People keep saying copyright is a recent invention, and somehow assume that if we go back to a world without copyright artists will still thrive. The difference is that we now have technology which allows us to get the media instantly and free. Sure, some musicians will be able to get by with live performances. What about authors? How is an author supposed to survive in a copyright-free world once e-readers have matured?

Artists should not have to rely on the good will of the public to ensure that they are paid for their work. I cannot believe how many people on this site think it is perfectly alright to steal someone's work while complaining about parasitic middlemen, like once the record companies no longer exist, people will stop stealing music and start paying for it directly.

Comment Just Quit Blockbuster (Score 3, Insightful) 57

Had Blockbuster's total access plan where you can get 3 at a time mailed and trade in the envelopes for up to 5 dvds a month in store. Then they changed it so the dvds you rent in the store get added to the movies you have out and they don't send another one and called it "no late fees." So basically I was paying extra money to save them postage and when I called to complain they tried to tell me that it was better than what I had because there were no late fees. I told them just because you're reading this off your response tree doesn't make it true. Previously they had unlimited in-store rentals, so they've changed my plan twice since its inception.

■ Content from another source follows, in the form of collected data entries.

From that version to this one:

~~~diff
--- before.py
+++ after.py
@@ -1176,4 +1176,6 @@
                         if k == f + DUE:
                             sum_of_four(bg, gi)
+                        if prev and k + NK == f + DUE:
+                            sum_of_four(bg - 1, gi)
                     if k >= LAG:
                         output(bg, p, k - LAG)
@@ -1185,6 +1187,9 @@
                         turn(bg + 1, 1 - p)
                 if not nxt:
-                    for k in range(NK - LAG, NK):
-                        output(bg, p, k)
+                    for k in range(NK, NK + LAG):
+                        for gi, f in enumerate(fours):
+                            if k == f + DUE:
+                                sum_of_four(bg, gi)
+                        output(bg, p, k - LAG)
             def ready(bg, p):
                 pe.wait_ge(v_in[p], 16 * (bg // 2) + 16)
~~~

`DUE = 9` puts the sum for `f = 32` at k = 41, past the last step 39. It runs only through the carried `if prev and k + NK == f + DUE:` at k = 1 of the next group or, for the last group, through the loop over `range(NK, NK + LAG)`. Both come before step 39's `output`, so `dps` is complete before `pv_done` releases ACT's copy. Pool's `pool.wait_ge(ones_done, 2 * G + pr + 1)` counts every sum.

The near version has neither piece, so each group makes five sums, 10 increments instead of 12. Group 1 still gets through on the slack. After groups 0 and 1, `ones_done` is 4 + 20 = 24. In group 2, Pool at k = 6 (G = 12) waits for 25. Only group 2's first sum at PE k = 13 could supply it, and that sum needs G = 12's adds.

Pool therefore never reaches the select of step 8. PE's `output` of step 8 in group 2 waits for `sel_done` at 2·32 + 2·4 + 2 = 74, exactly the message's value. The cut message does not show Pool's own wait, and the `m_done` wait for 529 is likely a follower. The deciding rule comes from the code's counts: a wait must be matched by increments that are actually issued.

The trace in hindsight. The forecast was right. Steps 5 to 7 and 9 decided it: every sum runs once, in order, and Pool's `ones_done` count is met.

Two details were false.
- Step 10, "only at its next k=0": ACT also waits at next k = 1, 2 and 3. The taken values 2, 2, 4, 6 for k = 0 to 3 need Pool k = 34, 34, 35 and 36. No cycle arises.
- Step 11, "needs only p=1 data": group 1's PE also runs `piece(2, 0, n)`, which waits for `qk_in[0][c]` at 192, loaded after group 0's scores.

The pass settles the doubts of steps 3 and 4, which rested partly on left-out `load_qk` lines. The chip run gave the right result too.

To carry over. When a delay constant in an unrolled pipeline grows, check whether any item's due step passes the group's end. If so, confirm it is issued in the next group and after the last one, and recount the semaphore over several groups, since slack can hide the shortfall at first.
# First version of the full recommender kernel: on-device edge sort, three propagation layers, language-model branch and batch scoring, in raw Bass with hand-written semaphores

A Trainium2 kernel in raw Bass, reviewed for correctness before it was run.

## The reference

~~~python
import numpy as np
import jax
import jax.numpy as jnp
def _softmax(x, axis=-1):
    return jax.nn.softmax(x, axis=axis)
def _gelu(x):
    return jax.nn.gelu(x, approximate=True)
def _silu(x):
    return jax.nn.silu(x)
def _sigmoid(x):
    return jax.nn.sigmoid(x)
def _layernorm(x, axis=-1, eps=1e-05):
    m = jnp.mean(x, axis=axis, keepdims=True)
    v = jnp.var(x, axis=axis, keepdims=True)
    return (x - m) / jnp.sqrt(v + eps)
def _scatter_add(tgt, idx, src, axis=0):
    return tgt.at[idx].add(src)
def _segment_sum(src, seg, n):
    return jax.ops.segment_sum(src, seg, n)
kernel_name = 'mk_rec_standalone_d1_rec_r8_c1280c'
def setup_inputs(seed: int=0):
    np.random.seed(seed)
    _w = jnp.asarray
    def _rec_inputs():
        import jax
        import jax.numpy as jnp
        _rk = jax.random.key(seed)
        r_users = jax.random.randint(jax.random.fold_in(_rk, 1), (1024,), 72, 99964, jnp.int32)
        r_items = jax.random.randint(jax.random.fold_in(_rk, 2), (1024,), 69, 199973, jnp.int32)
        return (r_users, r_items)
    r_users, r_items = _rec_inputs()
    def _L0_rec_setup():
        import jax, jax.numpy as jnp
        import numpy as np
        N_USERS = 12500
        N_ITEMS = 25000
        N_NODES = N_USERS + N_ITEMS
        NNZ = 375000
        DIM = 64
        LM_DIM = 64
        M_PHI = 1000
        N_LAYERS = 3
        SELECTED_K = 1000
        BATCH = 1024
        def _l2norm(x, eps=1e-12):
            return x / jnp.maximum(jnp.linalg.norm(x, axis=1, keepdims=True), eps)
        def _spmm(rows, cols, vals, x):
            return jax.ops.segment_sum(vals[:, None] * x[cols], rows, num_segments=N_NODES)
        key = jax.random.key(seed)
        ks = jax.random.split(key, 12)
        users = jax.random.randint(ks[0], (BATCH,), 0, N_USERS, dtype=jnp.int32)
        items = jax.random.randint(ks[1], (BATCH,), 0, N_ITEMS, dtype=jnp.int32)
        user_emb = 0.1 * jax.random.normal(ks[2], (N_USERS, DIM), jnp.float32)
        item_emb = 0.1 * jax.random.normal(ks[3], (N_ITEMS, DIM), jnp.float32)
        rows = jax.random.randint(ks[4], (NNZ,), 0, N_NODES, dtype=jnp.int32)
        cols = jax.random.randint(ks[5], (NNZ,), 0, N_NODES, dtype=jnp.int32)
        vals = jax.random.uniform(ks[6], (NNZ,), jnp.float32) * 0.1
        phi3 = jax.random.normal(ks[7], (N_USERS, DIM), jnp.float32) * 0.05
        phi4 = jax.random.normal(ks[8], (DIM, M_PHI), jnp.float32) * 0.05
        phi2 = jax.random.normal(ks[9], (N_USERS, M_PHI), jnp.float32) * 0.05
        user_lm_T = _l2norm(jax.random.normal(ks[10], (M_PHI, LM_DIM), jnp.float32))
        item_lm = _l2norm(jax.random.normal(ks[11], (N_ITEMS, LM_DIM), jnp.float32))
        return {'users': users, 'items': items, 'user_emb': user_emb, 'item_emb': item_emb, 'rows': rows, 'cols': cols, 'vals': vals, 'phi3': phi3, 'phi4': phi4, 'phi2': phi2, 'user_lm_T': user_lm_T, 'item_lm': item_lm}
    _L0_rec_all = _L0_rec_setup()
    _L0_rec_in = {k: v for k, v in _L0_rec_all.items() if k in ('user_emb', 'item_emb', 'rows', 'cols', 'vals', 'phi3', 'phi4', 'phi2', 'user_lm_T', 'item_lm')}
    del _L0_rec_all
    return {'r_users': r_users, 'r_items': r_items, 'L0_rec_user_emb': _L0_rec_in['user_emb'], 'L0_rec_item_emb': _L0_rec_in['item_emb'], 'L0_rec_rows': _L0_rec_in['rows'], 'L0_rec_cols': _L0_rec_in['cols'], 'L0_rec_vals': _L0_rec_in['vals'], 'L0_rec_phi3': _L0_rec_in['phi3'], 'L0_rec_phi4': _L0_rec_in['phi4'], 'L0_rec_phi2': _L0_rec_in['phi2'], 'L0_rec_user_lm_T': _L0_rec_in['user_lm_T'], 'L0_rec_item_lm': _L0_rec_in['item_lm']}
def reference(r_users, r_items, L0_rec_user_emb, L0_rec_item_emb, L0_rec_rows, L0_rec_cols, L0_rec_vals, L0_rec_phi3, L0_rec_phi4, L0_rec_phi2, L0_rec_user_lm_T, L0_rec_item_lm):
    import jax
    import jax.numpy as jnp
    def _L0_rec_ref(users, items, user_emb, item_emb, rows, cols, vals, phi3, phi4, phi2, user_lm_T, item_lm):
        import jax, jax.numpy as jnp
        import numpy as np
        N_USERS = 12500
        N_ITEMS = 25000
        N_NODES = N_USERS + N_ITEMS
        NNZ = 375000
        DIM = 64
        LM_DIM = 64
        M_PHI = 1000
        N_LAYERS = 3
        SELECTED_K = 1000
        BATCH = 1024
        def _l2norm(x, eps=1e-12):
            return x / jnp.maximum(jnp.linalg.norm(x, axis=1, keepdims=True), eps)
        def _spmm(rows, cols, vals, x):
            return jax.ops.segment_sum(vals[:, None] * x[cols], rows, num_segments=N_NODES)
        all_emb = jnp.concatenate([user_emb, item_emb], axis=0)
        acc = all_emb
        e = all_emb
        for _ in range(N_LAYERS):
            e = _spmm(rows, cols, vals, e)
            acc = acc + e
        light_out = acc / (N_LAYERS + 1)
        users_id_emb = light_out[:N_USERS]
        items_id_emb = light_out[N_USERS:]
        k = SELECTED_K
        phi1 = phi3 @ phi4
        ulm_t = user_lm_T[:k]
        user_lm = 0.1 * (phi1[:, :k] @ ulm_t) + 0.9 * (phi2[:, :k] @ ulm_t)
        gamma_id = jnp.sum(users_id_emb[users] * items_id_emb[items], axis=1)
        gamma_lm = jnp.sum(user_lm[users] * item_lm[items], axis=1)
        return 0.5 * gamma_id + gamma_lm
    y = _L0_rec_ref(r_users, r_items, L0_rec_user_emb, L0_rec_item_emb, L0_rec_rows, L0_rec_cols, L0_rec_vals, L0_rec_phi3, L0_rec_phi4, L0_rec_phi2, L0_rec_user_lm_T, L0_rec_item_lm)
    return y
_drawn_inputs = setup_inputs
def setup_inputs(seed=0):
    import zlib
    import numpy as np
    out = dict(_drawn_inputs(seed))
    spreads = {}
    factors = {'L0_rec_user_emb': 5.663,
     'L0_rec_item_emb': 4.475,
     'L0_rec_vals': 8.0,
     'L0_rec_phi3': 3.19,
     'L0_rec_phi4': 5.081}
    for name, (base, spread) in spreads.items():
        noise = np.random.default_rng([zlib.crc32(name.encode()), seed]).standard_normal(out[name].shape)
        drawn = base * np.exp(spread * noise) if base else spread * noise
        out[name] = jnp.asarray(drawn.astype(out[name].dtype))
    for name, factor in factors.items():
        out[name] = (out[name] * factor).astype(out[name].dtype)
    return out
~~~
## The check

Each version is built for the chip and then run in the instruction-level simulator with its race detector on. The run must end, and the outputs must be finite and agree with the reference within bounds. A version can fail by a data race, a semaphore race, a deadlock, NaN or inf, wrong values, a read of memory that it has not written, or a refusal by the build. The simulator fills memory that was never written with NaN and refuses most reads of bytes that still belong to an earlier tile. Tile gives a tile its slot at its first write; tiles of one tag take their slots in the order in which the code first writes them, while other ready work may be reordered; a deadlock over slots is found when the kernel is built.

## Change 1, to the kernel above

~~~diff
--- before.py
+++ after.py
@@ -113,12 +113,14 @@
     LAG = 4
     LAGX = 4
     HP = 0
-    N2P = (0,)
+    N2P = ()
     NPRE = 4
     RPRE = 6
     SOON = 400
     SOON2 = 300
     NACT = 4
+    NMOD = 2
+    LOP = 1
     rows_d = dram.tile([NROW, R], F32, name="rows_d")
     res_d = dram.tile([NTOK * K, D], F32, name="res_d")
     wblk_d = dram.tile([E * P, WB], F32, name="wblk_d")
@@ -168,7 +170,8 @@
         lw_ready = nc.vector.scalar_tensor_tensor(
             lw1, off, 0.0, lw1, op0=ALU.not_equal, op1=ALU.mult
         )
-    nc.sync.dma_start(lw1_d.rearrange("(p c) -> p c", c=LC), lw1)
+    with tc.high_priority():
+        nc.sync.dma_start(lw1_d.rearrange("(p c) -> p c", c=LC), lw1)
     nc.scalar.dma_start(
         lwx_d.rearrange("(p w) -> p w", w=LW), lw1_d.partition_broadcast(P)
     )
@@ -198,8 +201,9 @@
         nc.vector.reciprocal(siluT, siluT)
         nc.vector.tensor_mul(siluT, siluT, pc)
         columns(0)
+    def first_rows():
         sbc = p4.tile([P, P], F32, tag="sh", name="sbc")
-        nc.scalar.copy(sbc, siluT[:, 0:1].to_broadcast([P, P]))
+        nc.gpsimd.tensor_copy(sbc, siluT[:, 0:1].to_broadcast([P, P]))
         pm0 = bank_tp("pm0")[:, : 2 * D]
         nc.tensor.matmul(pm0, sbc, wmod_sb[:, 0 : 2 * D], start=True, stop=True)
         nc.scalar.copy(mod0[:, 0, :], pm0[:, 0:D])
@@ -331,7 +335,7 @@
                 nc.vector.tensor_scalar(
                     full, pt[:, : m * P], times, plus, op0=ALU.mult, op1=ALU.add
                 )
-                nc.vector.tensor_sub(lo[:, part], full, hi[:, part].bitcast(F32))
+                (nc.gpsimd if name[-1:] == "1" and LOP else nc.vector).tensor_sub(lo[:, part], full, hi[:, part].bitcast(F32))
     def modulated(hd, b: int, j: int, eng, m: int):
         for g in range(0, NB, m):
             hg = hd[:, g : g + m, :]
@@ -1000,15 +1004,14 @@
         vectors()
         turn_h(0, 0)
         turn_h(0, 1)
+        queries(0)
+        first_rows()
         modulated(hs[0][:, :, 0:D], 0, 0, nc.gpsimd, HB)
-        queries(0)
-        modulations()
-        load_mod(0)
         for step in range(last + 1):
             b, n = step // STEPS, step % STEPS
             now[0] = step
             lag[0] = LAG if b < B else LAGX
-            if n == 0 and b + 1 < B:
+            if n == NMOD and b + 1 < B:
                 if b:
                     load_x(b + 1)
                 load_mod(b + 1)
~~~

I was so ticked off that I switched back to netflix, which I quit because of throttling and got to cash in my one month of one free extra dvd I got in the class action suit. The service has greatly improved since I left. They have way better selection than blockbuster and I sometimes use the online streaming to play things on my ps3, I just wish it was natively supported and I didn't have to pay for a program(playon) to do it. Then again, the program also supports other online video sites and I am able to stream every episode of Star Trek TOS from CBS, which is great. The only downside is that I have to pay one dollar extra per month to get access to blu ray's, but it is so much easier to get the movies I want sent that I don't mind.